WHAT THIS TASK INVOLVES
In the records that follow, the lines from the one containing "read slot 0." to the one containing "grec slot t%2", inclusive, are to be given again exactly.

(Beginning of SOURCE MATERIAL)

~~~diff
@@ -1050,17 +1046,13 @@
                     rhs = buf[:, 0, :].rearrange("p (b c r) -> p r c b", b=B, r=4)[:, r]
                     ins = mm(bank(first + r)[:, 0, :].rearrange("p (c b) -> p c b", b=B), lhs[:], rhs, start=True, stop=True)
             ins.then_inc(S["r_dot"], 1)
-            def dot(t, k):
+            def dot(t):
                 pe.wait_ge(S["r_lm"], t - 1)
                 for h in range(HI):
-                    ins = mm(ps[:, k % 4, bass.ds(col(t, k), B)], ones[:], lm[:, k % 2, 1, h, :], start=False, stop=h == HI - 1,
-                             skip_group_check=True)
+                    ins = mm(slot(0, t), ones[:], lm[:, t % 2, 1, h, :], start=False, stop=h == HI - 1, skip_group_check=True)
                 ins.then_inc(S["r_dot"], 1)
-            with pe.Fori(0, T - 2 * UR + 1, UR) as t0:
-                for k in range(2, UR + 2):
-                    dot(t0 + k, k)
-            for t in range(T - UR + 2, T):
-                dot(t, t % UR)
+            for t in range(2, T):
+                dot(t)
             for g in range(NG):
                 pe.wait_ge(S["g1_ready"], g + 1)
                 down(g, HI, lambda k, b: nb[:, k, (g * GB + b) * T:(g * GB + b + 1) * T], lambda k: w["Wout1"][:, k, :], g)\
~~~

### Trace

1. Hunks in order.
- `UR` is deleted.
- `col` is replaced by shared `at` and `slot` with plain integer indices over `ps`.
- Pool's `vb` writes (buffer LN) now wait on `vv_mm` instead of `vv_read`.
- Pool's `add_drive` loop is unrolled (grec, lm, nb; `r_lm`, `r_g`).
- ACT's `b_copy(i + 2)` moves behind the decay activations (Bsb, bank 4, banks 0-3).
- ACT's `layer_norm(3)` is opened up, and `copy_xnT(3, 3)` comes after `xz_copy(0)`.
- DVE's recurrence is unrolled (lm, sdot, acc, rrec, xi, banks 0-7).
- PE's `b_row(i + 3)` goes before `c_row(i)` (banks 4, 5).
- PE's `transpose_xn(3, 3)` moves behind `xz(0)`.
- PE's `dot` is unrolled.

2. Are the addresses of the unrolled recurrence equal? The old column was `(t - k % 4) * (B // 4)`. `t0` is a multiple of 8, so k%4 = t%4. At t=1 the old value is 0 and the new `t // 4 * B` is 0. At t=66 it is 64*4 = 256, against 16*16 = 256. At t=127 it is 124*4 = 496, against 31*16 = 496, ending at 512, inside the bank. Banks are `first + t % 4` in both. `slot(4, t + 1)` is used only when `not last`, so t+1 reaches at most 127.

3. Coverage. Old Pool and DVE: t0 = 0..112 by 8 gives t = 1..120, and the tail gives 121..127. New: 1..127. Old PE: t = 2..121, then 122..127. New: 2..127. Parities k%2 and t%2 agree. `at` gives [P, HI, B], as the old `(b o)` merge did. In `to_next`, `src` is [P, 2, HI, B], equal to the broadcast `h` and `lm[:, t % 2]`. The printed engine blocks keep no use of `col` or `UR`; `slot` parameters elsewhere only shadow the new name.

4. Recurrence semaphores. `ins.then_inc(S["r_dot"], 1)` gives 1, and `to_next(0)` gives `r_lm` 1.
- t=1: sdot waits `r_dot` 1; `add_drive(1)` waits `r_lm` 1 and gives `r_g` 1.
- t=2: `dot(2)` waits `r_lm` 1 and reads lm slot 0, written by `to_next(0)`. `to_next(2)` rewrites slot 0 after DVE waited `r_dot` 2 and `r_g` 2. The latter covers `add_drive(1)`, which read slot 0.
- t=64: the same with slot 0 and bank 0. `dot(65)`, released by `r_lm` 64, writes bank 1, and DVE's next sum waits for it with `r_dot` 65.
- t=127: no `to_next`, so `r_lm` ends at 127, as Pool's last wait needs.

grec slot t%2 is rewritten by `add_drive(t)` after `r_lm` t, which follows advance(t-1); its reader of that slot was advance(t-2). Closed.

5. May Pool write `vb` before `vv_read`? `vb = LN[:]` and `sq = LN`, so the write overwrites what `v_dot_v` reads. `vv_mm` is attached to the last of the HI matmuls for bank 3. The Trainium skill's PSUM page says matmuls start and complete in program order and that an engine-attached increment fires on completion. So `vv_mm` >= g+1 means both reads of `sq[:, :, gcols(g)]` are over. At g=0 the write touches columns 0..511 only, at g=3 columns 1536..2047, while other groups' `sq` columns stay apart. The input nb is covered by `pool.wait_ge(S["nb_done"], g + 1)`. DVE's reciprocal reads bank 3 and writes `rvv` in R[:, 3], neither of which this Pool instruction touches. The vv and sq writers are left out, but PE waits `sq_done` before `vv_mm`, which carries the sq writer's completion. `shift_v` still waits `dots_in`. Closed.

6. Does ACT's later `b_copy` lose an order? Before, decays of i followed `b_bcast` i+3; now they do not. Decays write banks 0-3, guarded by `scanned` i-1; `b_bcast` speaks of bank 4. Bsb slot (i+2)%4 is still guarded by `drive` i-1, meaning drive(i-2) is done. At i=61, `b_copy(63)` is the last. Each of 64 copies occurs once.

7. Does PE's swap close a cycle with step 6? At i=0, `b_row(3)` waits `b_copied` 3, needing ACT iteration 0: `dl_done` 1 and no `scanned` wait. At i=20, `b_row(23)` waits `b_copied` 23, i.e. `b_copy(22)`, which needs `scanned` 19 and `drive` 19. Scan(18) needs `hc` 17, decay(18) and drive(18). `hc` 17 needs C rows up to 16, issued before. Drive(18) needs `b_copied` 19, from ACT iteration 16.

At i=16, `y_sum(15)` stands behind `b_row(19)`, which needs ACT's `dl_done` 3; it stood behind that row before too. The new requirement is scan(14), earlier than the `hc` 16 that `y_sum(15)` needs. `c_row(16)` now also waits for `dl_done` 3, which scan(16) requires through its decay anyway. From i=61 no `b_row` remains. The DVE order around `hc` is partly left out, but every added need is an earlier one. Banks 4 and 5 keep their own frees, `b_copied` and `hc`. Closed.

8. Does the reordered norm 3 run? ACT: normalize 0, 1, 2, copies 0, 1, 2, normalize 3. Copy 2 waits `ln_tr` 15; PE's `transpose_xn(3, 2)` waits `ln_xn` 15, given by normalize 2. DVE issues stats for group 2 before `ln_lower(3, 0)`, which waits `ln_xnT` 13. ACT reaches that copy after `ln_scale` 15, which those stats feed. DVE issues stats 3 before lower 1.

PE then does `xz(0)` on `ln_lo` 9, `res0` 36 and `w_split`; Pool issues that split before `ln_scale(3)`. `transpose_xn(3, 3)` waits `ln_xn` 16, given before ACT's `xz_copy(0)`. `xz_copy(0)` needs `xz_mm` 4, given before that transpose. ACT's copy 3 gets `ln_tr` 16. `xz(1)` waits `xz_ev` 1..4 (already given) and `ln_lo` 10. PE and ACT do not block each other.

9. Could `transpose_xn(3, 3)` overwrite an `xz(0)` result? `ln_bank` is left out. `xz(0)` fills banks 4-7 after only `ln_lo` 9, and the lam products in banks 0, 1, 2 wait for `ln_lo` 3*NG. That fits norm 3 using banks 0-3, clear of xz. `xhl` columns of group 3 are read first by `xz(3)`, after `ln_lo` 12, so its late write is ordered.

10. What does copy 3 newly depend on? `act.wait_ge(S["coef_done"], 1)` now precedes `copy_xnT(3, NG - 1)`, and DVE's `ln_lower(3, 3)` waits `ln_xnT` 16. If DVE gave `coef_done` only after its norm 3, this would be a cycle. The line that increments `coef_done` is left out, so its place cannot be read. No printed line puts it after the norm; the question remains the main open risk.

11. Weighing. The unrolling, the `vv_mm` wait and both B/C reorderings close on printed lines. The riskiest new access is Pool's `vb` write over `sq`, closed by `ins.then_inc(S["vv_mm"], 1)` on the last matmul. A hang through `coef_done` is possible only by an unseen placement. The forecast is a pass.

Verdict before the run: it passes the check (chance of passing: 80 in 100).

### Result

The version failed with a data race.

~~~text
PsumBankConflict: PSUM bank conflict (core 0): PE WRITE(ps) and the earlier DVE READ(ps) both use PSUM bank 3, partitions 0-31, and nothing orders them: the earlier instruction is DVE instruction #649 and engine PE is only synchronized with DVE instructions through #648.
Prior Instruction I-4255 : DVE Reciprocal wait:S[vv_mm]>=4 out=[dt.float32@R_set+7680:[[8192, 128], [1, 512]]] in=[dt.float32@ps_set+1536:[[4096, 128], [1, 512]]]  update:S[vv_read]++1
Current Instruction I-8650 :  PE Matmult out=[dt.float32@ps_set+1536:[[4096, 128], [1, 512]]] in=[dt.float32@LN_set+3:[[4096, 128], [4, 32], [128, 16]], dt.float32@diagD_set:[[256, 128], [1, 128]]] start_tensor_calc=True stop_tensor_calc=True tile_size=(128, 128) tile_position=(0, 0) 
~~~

(End of SOURCE MATERIAL)

ANSWER TO THIS PROBLEM
- t=2: `dot(2)` waits `r_lm` 1 and reads lm slot 0, written by `to_next(0)`. `to_next(2)` rewrites slot 0 after DVE waited `r_dot` 2 and `r_g` 2. The latter covers `add_drive(1)`, which read slot 0.
- t=64: the same with slot 0 and bank 0. `dot(65)`, released by `r_lm` 64, writes bank 1, and DVE's next sum waits for it with `r_dot` 65.
- t=127: no `to_next`, so `r_lm` ends at 127, as Pool's last wait needs.

grec slot t%2 is rewritten by `add_drive(t)` after `r_lm` t, which follows advance(t-1); its reader of that slot was advance(t-2). Closed.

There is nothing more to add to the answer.